DATA FOR THIS EXERCISE:
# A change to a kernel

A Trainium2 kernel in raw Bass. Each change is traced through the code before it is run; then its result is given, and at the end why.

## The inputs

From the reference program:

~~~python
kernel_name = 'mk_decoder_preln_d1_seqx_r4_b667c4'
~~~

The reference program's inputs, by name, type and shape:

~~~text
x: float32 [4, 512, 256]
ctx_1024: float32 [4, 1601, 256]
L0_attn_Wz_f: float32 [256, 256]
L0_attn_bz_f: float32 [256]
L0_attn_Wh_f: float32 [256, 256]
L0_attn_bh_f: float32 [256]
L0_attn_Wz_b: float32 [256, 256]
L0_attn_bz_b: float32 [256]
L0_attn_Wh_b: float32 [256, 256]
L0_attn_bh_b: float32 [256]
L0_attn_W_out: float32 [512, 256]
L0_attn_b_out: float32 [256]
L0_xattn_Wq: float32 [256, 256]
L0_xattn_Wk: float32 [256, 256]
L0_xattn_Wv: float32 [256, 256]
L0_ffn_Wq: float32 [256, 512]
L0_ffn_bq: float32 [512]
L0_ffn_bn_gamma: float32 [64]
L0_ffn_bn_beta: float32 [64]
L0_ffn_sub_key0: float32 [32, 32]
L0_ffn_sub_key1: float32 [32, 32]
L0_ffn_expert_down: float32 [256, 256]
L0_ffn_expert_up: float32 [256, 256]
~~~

PROBLEM REQUIREMENTS: Write out only the lines from the one containing "L0_ffn_Wq: float32 [256, 512]" through the end of the listing above, exactly as they stand.

RESULT FOR THIS TASK:
L0_ffn_Wq: float32 [256, 512]
L0_ffn_bq: float32 [512]
L0_ffn_bn_gamma: float32 [64]
L0_ffn_bn_beta: float32 [64]
L0_ffn_sub_key0: float32 [32, 32]
L0_ffn_sub_key1: float32 [32, 32]
L0_ffn_expert_down: float32 [256, 256]
L0_ffn_expert_up: float32 [256, 256]
~~~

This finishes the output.